Edison Mission Energy has reached a deal to emerge from Chapter 11 free of liability, in which its parent Edison International will see a net benefit of $200 million, Edison International's chief executive said Wednesday.
The settlement between Edison International, EME and a majority of EME's senior unsecured creditors resolves all claims between EME and Edison International, and will be incorporated into EME's reorganization plan, which includes the sale of most of the utility's assets to NRG Energy Inc.
Following the sale to NRG, which has been challenged by the U.S. Securities and Exchange Commission and the Internal Revenue Service, EME is expected to have an estimated $1.2 billion worth of unused tax attributes, according to Edison International Chairman and CEO Ted Craver, and Edison International will pay creditors 50 percent of the amount of the tax attributes, plus interest or deferred payments.
Carver said EME will remain a wholly-owned subsidiary of Edison International, which plans to continue to consolidate EME for income tax purposes.
“By resolving this lingering uncertainty, [the settlement] reduces risk and allows investors to focus more clearly on the core Edison International investment thesis,” Carver said in a conference call.
The deal is subject to approval by an Illinois bankruptcy court.
California-based EME entered bankruptcy in December 2012, citing plummeting electricity prices because of increased natural gas production and the cost of complying with coal plant emission requirements imposed by state and federal regulators.
The company listed $5.13 billion in assets against $5.09 billion in liabilities as of the petition date, including $3.7 billion in principal owed to holders of senior unsecured notes.
NRG in October announced it had agreed to purchase virtually all the assets of EME for $2.6 billion, adding nearly 8,000 megawatts of power generation to the electricity giant's portfolio.
NRG plans to acquire EME's power generation portfolio, which consists of both fossil fuel and renewable generation, as well as its proprietary trading and asset management platform.
In connection with the deal, NRG will assume more than $1.5 billion in nonrecourse debt, of which $273 million is associated with assets designated as noncore assets.
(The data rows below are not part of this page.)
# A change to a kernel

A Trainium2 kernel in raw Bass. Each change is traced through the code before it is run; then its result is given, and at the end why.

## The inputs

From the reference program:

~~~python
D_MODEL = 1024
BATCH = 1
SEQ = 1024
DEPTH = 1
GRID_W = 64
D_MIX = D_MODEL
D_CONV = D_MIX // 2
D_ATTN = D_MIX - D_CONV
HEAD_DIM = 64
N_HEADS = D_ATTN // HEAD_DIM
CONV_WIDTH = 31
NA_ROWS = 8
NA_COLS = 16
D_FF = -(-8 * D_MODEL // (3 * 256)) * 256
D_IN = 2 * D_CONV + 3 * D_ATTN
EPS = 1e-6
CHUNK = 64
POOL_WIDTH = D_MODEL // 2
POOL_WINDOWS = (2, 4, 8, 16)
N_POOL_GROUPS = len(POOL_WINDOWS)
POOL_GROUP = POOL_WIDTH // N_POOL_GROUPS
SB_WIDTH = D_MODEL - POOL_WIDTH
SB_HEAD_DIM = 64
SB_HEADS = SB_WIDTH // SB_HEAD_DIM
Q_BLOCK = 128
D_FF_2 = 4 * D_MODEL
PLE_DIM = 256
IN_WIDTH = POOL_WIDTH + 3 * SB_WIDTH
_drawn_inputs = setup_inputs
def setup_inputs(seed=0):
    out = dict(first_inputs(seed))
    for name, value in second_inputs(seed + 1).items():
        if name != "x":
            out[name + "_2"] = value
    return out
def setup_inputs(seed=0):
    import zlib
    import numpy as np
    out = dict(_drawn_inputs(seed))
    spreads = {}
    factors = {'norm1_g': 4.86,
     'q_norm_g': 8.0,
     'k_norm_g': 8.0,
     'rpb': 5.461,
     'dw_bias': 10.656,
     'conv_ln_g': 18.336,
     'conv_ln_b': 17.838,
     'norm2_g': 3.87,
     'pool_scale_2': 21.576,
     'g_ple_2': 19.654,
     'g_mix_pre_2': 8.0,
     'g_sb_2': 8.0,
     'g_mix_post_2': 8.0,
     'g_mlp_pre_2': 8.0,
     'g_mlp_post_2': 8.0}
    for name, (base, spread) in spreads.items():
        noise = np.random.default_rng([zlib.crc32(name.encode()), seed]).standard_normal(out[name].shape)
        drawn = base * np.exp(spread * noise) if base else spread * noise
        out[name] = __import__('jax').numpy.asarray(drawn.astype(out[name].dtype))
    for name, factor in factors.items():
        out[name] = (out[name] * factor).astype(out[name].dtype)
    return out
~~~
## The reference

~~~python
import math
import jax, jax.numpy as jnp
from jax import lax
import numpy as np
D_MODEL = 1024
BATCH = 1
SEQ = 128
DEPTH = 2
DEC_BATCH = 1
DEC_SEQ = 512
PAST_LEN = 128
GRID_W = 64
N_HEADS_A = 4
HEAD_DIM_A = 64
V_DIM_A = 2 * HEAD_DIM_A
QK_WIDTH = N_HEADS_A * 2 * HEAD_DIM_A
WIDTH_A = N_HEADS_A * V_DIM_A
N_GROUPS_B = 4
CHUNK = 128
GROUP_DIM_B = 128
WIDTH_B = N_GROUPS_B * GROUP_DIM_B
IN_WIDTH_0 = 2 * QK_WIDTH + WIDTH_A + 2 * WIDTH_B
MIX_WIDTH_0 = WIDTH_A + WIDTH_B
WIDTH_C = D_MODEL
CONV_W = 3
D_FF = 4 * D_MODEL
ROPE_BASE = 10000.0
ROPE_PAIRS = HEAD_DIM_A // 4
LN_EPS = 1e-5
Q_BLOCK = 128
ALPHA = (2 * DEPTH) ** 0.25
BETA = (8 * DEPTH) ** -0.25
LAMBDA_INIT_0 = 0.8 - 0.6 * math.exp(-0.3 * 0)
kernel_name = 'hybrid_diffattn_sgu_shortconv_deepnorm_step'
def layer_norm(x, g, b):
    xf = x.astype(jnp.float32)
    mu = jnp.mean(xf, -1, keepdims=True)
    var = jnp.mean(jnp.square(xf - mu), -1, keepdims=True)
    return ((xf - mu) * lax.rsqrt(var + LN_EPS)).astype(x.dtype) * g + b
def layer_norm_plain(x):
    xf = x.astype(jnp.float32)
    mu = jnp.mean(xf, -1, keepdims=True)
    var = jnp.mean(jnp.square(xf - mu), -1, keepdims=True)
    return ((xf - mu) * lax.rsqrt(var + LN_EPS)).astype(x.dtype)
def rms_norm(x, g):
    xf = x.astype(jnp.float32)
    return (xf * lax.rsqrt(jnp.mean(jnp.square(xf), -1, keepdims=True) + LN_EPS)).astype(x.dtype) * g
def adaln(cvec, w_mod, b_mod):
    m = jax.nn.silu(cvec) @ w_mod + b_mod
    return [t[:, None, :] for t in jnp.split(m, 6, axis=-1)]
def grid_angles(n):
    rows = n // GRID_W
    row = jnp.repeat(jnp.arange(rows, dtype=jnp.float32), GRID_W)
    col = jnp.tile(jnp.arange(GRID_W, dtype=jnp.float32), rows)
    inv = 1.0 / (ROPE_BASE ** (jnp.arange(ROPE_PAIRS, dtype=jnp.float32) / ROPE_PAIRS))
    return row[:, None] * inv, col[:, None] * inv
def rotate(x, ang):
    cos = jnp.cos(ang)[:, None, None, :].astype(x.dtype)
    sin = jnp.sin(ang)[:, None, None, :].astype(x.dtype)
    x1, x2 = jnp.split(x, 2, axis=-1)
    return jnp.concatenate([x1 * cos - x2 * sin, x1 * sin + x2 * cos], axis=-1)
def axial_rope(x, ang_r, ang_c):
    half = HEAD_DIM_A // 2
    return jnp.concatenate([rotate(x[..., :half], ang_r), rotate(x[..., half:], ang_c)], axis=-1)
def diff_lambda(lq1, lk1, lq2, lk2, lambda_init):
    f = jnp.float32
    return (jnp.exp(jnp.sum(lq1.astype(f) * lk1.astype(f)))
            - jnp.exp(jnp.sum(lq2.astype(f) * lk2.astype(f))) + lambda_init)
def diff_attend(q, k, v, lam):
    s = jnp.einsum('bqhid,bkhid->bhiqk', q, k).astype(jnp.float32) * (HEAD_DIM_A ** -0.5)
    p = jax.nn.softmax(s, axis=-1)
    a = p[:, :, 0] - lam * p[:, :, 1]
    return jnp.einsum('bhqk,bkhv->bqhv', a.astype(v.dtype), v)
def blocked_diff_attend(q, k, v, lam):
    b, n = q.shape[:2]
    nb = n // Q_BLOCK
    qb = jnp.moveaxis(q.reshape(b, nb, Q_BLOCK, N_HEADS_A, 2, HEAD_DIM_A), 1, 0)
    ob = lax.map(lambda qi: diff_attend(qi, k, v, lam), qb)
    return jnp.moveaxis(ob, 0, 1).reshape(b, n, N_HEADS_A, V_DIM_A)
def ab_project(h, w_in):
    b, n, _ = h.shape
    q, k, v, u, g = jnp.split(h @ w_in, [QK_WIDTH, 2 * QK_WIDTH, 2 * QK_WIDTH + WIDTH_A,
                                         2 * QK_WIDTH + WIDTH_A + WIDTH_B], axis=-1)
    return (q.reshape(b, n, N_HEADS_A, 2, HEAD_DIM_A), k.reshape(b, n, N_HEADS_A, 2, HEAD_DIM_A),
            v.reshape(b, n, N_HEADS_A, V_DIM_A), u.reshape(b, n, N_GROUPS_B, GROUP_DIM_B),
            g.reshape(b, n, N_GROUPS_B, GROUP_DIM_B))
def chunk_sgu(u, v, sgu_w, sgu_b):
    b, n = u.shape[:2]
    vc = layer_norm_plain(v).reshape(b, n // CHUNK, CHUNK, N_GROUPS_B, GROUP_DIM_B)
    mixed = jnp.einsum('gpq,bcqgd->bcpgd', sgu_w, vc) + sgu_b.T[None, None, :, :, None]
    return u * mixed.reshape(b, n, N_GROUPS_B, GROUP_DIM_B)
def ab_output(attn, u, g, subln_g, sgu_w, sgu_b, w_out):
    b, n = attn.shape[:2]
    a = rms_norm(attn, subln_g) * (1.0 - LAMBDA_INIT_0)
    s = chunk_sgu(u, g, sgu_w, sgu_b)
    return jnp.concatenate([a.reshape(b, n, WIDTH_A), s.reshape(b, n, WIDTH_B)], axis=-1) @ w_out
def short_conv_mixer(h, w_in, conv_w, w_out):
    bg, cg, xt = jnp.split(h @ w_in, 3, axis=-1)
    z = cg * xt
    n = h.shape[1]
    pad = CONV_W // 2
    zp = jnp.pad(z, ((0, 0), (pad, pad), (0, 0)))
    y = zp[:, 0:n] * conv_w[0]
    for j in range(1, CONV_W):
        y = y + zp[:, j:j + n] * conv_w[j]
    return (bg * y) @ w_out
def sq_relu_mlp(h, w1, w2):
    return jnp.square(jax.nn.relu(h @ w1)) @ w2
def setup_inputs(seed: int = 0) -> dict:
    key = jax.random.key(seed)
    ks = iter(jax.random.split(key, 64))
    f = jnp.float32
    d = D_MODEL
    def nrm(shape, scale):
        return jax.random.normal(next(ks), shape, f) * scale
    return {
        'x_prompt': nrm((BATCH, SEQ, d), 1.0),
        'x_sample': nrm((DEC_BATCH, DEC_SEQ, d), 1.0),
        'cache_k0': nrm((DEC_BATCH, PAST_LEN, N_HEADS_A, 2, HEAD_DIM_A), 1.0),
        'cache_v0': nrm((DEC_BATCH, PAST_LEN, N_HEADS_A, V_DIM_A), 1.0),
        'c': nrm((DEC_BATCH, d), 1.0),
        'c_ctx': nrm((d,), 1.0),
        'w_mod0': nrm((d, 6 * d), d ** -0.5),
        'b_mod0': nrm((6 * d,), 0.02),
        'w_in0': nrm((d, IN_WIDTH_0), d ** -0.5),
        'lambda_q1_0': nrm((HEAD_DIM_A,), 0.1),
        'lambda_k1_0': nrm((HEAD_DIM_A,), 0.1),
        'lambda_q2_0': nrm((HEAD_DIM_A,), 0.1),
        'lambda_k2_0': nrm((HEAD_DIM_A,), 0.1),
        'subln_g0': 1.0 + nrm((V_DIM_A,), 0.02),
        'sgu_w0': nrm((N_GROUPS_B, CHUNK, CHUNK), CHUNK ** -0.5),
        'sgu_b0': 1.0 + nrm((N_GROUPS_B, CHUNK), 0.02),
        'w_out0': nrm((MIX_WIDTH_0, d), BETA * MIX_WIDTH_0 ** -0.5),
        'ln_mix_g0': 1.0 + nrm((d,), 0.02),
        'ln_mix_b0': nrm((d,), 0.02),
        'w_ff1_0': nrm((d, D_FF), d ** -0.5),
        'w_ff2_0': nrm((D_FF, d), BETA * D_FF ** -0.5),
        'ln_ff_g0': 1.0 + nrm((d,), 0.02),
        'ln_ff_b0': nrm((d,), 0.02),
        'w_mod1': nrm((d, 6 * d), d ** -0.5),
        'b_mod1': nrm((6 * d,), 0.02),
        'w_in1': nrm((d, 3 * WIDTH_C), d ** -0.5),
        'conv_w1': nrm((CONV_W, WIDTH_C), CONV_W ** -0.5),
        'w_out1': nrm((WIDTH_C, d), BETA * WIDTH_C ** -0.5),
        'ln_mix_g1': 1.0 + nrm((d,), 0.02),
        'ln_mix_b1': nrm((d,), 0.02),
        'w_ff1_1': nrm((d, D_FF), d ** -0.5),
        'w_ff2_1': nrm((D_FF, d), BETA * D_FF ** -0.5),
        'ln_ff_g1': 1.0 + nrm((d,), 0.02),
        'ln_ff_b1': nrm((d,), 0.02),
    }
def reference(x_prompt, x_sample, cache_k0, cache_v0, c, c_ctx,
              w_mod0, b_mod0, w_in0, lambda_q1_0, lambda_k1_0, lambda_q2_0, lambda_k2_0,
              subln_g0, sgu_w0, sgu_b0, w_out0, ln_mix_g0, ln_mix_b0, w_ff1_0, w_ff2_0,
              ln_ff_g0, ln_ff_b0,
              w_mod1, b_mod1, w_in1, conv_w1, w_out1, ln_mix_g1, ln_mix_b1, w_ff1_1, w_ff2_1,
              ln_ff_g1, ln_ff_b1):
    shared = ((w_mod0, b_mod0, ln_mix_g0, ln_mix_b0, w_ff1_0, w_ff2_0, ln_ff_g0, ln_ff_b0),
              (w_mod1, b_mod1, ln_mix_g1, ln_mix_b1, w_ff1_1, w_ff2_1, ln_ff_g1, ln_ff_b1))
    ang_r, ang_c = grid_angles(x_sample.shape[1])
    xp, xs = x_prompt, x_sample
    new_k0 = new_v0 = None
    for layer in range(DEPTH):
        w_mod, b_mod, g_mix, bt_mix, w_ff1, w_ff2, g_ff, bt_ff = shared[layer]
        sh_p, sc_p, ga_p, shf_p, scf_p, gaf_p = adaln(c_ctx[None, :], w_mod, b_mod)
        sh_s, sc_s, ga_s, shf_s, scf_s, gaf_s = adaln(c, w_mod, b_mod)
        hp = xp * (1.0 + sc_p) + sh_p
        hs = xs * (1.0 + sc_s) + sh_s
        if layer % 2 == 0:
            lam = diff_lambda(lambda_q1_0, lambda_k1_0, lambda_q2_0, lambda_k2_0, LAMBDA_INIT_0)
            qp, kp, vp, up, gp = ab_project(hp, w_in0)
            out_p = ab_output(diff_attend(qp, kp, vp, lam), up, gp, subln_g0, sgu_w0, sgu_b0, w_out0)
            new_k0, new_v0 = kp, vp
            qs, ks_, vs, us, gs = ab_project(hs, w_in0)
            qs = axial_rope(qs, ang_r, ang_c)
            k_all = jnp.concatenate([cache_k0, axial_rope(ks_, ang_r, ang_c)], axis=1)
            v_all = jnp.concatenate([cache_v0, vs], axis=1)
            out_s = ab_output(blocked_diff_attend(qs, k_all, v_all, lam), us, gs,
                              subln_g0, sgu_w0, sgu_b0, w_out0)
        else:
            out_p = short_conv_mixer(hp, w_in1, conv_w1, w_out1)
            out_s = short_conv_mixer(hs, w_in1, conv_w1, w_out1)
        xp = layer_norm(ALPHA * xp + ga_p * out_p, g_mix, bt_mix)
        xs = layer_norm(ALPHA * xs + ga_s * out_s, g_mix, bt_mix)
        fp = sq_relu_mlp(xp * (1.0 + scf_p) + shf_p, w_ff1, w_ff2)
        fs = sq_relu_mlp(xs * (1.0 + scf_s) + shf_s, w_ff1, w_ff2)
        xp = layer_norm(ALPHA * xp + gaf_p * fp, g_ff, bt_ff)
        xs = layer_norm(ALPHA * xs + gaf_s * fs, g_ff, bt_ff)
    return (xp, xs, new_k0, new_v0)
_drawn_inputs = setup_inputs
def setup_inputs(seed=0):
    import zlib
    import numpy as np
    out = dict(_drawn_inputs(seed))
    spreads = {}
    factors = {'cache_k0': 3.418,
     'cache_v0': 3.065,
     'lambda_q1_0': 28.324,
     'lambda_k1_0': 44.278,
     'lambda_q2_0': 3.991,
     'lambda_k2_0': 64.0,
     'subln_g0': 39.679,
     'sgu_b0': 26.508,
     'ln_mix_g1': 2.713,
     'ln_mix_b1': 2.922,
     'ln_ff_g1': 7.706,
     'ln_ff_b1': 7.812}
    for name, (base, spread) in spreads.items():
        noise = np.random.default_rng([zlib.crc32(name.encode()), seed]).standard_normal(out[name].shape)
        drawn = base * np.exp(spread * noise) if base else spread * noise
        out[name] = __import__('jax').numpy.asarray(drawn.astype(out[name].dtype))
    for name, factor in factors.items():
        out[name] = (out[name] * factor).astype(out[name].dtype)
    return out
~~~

The company is paying a $350 million portion of the deal with approximately 12.7 million shares of NRG common stock, the rest will be paid with cash on hand.
However EME's reorganization plan has come under fire from the federal government, with the SEC saying last week that it improperly affords the company and its subsidiaries a discharge of their debts.
The SEC argued in court papers that the U.S. Bankruptcy Code does not allow a debtor that is selling substantially all of its assets or that will not engage in business after the plan is confirmed to free itself of its debts. Congress included the provision because it wanted to discourage trafficking in shells of corporate entities in Chapter 11 liquidations, the commission contends.
For its part, the IRS said EME's Chapter 11 plan contains numerous provisions that infringed the agency's $1.3 billion tax claim against the estate.
The sale to NRG has received the green light from the Federal Trade Commission, which has granted early termination status to the deal under the Hart-Scott-Rodino Antitrust Improvements Act after the commission and the U.S. Department of Justice's Antitrust Division determined not to take any enforcement action during the waiting period.
EME is represented by James H.M. Sprayregen, David R. Seligman, Sarah Hiltz Seewer and Joshua A. Sussberg of Kirkland & Ellis LLP.
The case is In re: Edison Mission Energy et al., case number 1:12-bk-49219, in the U.S. Bankruptcy Court for the Northern District of Illinois.